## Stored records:
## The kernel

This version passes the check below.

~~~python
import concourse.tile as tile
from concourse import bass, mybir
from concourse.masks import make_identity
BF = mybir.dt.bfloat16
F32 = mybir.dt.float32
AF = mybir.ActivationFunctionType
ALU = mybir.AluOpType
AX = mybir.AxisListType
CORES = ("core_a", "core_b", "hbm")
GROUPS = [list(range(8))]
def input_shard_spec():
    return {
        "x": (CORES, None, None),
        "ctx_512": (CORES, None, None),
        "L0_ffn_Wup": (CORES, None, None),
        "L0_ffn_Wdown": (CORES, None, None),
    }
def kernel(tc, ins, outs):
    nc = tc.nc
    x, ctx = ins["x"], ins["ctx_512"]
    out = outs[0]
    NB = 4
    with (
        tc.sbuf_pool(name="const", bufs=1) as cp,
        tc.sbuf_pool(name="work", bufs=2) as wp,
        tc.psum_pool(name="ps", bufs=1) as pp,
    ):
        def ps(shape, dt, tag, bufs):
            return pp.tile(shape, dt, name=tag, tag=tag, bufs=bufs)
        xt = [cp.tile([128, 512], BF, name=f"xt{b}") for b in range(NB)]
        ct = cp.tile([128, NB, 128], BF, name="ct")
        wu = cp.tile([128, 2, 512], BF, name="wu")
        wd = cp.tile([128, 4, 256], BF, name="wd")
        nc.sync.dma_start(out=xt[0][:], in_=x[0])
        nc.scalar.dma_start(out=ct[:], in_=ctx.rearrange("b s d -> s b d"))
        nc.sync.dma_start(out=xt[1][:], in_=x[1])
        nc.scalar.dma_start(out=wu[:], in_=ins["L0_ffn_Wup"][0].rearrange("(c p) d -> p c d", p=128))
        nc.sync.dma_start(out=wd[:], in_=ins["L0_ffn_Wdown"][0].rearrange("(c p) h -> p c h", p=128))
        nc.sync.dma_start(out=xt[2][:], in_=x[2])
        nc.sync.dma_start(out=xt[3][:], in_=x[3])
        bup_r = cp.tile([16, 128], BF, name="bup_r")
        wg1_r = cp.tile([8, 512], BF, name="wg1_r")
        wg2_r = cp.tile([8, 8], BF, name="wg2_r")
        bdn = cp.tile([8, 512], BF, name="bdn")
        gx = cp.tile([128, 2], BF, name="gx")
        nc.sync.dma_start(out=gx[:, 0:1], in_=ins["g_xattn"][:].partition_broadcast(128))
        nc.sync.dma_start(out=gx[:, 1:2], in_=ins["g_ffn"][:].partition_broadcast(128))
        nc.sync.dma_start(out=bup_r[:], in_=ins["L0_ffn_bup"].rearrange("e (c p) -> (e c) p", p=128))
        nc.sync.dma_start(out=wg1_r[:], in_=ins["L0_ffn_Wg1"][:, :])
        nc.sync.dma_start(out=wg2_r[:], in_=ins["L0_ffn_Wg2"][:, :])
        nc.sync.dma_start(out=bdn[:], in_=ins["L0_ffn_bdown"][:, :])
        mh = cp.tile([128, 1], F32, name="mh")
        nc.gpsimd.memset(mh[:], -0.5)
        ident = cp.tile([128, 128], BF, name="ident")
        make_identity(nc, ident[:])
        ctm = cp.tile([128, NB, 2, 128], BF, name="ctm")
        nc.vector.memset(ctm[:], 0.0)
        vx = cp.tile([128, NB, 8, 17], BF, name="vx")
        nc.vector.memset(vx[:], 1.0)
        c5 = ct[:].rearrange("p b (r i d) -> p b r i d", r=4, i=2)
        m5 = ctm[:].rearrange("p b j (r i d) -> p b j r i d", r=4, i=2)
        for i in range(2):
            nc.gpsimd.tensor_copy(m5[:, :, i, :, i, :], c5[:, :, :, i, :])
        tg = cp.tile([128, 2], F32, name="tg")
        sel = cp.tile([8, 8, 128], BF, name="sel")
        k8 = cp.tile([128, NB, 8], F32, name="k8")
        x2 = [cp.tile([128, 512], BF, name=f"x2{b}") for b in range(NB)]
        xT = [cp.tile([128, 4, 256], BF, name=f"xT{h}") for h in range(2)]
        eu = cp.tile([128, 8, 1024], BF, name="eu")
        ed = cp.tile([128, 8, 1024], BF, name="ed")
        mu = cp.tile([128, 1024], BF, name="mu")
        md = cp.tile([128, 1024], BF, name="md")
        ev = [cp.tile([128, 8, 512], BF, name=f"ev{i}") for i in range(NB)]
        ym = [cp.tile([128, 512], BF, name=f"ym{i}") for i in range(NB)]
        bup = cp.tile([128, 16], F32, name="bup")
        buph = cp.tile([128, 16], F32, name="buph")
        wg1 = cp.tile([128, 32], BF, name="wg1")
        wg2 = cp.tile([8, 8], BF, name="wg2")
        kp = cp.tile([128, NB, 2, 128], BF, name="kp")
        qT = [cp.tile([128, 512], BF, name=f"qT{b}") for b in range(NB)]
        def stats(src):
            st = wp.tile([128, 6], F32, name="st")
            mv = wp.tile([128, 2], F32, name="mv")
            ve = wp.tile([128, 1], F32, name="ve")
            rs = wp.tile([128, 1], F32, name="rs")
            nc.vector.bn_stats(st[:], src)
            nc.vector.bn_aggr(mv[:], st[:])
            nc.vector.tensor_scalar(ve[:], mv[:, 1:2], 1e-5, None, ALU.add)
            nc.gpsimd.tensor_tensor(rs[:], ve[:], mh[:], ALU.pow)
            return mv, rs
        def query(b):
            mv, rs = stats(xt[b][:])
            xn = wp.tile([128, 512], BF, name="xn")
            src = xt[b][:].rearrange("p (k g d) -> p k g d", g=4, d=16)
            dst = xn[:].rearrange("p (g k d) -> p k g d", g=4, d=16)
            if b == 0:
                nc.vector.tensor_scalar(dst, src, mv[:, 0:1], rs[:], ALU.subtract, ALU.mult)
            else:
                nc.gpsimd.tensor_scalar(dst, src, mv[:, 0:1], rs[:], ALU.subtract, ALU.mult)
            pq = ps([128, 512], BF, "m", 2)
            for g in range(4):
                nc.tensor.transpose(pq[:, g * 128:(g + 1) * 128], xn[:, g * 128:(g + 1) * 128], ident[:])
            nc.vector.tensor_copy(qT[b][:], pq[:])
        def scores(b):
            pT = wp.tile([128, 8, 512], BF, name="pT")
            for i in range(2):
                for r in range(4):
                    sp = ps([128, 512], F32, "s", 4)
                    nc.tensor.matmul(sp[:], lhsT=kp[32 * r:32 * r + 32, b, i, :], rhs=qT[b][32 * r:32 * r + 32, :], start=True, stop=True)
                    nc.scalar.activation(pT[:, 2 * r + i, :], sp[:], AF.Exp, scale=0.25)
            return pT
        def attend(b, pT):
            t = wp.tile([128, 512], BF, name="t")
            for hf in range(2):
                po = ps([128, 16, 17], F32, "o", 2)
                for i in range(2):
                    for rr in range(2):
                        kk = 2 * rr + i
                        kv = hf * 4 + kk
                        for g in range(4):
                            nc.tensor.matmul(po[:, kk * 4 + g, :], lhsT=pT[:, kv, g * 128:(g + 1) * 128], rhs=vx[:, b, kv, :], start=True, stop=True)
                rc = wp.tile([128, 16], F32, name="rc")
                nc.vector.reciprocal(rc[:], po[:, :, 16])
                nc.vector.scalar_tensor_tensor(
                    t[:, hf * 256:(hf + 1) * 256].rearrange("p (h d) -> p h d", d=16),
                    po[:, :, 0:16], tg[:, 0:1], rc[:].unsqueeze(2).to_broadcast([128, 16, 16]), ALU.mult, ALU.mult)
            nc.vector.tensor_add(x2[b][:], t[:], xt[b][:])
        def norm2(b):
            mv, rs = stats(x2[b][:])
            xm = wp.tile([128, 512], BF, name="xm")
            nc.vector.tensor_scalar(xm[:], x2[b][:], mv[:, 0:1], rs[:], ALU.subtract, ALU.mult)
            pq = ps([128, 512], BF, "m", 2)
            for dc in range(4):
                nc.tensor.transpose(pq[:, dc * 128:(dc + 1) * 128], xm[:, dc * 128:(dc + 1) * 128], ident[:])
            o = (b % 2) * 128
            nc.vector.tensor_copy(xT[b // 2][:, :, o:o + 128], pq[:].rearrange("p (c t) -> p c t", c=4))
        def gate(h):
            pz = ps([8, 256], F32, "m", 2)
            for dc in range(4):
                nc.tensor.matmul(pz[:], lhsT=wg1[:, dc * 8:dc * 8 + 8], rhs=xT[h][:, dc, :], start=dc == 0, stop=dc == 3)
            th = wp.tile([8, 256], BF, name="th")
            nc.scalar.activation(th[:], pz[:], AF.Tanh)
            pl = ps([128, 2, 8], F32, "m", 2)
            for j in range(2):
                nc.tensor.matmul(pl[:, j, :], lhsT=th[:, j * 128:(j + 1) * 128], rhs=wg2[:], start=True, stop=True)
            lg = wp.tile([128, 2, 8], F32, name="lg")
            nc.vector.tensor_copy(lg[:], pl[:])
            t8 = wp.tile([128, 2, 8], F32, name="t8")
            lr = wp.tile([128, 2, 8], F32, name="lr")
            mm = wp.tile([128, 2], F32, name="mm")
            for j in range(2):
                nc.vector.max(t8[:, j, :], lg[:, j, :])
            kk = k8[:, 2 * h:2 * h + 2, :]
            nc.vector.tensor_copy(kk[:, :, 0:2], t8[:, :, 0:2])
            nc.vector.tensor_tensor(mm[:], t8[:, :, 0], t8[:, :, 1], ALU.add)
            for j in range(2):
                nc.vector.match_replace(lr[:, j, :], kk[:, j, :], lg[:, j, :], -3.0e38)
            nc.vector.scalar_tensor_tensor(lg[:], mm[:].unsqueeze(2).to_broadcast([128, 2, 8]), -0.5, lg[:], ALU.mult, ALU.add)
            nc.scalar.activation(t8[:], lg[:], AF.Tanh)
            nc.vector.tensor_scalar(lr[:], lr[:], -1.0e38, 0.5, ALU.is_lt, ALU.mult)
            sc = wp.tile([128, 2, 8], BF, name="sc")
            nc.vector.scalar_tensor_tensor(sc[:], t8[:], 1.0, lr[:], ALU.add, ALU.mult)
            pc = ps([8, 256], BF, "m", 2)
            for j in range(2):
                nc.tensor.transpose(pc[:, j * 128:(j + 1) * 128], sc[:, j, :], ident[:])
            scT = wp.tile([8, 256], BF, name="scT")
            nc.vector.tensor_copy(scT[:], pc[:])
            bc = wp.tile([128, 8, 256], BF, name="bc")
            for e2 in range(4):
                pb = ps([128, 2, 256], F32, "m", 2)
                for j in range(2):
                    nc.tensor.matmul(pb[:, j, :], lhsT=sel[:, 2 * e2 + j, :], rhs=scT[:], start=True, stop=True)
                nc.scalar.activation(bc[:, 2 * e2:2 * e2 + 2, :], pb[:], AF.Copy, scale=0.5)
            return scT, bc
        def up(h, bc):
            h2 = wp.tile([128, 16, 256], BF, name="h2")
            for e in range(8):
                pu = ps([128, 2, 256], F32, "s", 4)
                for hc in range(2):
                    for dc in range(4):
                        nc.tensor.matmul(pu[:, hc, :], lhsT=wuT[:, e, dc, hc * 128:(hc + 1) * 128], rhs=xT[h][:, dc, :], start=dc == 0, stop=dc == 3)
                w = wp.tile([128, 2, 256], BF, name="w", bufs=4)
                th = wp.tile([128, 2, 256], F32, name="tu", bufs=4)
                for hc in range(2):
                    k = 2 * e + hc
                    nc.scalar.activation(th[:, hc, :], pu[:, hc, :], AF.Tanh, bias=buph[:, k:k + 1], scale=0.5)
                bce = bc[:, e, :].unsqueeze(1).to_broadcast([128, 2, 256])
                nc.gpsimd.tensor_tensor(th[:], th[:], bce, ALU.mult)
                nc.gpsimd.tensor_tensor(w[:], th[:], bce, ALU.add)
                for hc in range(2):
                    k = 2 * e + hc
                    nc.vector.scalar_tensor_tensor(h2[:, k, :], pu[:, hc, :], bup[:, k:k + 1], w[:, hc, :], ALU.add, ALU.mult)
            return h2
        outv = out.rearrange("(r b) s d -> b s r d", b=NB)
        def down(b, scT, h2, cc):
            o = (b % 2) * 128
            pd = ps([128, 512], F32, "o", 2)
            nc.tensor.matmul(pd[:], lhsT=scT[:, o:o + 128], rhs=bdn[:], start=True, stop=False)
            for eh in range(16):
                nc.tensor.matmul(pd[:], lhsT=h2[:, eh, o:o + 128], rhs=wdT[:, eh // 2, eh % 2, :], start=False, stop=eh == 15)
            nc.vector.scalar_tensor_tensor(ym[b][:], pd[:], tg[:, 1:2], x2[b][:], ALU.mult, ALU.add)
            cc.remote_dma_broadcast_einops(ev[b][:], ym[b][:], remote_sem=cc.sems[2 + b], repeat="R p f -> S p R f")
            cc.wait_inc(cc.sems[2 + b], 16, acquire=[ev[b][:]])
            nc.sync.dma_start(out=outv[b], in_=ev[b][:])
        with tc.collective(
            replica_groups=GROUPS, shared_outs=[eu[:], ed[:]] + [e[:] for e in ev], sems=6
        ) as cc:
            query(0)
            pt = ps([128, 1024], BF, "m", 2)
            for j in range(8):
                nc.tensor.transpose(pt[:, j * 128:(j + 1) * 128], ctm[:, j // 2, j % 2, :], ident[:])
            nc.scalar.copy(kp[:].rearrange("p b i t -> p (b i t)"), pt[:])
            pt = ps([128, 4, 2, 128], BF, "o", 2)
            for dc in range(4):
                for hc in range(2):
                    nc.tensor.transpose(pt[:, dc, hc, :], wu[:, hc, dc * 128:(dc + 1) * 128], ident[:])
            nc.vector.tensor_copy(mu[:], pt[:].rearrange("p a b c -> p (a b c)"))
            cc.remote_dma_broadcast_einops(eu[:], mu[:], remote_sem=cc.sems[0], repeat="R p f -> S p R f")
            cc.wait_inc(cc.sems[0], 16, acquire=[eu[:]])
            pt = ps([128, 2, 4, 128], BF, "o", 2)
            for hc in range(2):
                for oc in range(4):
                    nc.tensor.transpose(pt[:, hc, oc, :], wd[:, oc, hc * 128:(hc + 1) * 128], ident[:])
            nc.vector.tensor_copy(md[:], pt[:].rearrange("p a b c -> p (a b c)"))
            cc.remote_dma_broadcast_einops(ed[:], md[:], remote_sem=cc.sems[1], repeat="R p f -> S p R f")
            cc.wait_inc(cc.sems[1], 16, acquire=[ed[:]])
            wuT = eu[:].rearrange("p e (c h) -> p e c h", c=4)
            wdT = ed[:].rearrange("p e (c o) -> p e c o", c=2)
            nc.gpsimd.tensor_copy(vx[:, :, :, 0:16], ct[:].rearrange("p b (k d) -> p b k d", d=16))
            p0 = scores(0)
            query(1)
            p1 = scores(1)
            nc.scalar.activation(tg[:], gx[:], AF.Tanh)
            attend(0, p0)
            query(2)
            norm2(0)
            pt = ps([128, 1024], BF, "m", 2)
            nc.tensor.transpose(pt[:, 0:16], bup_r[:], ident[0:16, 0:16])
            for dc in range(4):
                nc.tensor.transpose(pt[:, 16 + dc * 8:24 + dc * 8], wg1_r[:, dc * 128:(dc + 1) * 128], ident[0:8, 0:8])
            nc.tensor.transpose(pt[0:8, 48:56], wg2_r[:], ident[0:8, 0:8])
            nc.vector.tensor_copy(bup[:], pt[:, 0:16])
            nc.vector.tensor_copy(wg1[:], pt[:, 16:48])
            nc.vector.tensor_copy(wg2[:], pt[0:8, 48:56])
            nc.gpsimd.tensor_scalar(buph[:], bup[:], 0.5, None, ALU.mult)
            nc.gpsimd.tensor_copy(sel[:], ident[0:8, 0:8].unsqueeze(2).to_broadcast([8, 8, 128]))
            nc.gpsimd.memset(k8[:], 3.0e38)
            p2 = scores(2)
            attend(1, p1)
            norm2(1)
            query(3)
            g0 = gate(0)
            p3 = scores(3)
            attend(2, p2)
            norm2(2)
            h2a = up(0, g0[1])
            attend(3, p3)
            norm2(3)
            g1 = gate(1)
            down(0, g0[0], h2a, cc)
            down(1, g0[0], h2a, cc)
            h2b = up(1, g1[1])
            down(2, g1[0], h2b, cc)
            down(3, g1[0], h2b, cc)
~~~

## About this task:
Lines containing the word "query" are to be located in the entries and copied.

## Answer section:
        def query(b):
            query(0)
            query(1)
            query(2)
            query(3)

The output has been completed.